今日ろくに食べていない彼女の怒りは、いま最高潮に達している。
「失礼ね! 誰がヘンな娘よ!?」
「うおっ!? すっ、すまん、悪気はないんだ。ひょっとして旅の者かと、俺は声を掛けた次第でな」
先ほどの強い口調から一転、呼び止めた男が慌てて謝った。
男は、ボサボサの髪によれた背広を着ていた。旅人のあなたでも敬遠するような身だしなみをしていた。
街の住民だろうか。いずれにしろ格好が悪ければ口も悪い。目付きも悪く、男は凶悪犯罪者も真っ青の悪人面をしている。

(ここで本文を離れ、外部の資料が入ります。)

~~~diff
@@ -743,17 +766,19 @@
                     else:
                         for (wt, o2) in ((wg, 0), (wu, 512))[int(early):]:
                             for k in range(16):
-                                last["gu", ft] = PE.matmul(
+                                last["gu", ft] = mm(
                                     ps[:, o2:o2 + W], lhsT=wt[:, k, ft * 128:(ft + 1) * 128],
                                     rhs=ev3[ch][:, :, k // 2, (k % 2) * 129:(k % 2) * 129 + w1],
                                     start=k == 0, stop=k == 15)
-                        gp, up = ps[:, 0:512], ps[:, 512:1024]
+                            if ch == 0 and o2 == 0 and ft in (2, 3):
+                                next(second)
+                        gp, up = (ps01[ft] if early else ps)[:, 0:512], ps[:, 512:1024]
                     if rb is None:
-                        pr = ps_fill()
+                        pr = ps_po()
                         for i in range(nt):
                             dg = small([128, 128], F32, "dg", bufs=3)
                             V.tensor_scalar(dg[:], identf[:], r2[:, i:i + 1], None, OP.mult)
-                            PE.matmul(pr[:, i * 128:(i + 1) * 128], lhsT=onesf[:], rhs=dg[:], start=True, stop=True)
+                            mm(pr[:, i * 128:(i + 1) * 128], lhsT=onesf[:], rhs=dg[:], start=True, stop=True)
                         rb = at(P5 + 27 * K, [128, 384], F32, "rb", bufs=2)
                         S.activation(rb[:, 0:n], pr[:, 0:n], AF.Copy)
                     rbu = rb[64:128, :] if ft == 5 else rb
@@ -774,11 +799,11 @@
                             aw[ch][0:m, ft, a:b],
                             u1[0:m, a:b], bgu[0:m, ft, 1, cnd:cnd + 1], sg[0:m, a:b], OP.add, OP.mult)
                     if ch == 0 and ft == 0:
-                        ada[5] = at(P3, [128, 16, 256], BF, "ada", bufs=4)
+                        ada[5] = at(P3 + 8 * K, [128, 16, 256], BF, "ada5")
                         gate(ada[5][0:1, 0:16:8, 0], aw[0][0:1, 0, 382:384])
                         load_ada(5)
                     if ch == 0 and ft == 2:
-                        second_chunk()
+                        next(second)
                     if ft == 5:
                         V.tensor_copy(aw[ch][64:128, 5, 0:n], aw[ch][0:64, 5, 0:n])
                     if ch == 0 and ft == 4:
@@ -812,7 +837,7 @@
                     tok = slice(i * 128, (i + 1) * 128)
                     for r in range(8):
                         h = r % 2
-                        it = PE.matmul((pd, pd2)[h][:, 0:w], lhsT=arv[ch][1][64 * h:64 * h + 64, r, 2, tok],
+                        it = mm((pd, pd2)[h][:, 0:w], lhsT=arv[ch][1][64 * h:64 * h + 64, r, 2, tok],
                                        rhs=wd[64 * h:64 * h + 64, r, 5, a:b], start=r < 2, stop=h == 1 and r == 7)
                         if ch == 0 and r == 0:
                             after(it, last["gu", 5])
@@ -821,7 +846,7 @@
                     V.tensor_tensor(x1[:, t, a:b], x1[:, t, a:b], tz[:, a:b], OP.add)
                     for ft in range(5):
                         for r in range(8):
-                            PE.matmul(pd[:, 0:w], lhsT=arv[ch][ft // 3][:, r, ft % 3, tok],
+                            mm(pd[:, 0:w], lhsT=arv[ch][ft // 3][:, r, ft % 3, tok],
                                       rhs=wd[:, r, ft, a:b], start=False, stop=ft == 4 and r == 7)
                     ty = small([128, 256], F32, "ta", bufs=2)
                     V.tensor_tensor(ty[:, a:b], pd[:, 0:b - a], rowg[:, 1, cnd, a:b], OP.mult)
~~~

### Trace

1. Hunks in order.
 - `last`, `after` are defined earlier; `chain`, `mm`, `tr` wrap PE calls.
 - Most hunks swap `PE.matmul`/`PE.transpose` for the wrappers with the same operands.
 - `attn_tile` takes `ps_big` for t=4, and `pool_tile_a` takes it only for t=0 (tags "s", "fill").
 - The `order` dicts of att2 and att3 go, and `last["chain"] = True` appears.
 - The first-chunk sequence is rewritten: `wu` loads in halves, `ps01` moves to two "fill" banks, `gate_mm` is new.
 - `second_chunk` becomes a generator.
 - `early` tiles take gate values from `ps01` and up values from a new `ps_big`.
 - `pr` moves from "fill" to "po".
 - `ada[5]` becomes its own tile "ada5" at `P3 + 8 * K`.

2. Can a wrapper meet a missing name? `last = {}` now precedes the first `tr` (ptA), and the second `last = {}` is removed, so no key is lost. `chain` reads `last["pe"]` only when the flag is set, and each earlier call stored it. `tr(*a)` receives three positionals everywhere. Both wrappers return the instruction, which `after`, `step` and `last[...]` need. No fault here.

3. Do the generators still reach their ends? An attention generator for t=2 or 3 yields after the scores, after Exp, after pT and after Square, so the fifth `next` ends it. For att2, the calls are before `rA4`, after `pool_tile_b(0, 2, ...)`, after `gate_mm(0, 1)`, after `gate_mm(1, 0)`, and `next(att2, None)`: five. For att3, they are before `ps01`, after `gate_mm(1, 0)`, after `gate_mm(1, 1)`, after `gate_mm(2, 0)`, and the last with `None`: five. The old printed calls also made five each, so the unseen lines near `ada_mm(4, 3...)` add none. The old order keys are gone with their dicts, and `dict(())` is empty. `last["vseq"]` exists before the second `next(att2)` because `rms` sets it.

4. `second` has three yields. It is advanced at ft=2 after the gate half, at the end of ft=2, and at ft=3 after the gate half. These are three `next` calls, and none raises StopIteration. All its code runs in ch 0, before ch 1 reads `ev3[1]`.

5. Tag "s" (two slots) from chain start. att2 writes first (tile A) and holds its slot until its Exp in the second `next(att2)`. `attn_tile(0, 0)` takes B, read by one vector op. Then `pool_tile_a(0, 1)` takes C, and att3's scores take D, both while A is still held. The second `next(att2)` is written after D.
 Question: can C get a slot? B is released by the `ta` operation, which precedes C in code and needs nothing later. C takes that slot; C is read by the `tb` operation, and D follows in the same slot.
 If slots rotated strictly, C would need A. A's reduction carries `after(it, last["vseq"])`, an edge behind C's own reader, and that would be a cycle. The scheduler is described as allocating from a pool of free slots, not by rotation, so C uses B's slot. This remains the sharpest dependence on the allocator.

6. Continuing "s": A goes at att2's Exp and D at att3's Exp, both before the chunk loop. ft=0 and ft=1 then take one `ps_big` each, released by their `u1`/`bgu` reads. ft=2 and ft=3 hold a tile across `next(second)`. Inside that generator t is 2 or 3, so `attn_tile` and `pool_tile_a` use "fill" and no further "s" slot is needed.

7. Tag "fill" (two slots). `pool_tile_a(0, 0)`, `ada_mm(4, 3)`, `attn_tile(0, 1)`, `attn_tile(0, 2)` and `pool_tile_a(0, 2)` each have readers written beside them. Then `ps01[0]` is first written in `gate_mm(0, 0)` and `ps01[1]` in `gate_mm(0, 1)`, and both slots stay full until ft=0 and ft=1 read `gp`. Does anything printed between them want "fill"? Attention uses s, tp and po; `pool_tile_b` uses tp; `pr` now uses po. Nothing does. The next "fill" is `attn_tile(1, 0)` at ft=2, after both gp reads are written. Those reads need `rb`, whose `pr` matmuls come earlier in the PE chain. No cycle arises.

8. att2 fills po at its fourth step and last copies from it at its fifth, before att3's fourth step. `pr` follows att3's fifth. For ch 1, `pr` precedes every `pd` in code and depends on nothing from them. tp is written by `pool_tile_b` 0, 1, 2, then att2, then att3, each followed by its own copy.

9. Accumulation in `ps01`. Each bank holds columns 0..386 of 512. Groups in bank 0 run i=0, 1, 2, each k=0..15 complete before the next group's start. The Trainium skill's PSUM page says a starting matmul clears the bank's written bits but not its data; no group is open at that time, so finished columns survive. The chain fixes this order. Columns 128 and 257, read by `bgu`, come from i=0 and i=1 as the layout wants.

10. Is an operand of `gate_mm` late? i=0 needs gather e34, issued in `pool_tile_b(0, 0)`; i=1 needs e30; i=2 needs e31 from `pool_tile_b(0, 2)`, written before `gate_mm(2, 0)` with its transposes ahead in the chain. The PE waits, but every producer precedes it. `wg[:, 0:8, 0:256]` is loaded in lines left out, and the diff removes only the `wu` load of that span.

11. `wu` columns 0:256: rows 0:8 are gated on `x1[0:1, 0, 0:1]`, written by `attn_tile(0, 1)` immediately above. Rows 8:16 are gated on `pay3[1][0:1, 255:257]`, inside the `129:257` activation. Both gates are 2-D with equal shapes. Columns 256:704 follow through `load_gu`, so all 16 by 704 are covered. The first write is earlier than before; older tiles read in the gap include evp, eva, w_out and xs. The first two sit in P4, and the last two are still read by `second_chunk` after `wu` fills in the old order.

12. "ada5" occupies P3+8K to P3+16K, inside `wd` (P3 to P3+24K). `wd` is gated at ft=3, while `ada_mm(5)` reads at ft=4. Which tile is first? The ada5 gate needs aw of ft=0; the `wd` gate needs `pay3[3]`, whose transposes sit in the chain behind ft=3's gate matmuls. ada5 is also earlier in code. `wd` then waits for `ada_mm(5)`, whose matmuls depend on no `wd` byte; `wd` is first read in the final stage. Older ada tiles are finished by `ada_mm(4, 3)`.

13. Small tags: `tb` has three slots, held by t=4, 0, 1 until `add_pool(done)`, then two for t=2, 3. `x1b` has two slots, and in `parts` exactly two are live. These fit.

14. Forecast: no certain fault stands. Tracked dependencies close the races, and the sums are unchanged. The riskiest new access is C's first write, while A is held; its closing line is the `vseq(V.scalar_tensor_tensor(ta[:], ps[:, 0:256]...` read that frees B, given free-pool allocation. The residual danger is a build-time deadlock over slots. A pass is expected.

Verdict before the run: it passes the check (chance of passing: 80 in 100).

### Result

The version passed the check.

「なあ娘よ、俺は変なんて言ってない。変わった、って言ったんだ」
「変わったってことはヘンってことでしょ! あんまふざけたことばっか言ってるとおじさん“はっ倒す”よ!?」
「それは思い違いだ! ああもう、今どきの若い娘の考えることは分からん、頼むから機嫌を直してくれ……」
だが、まくし立てるワラビの剣幕に、男はたじたじでものすごく焦っていた。
口も面も悪いが、人は良い。一応親切心で声を掛けたようであり、男は悪いヒトではなさそうだった。
それにしても滑稽だ。いい大人が、十六歳の少女に振り回されている。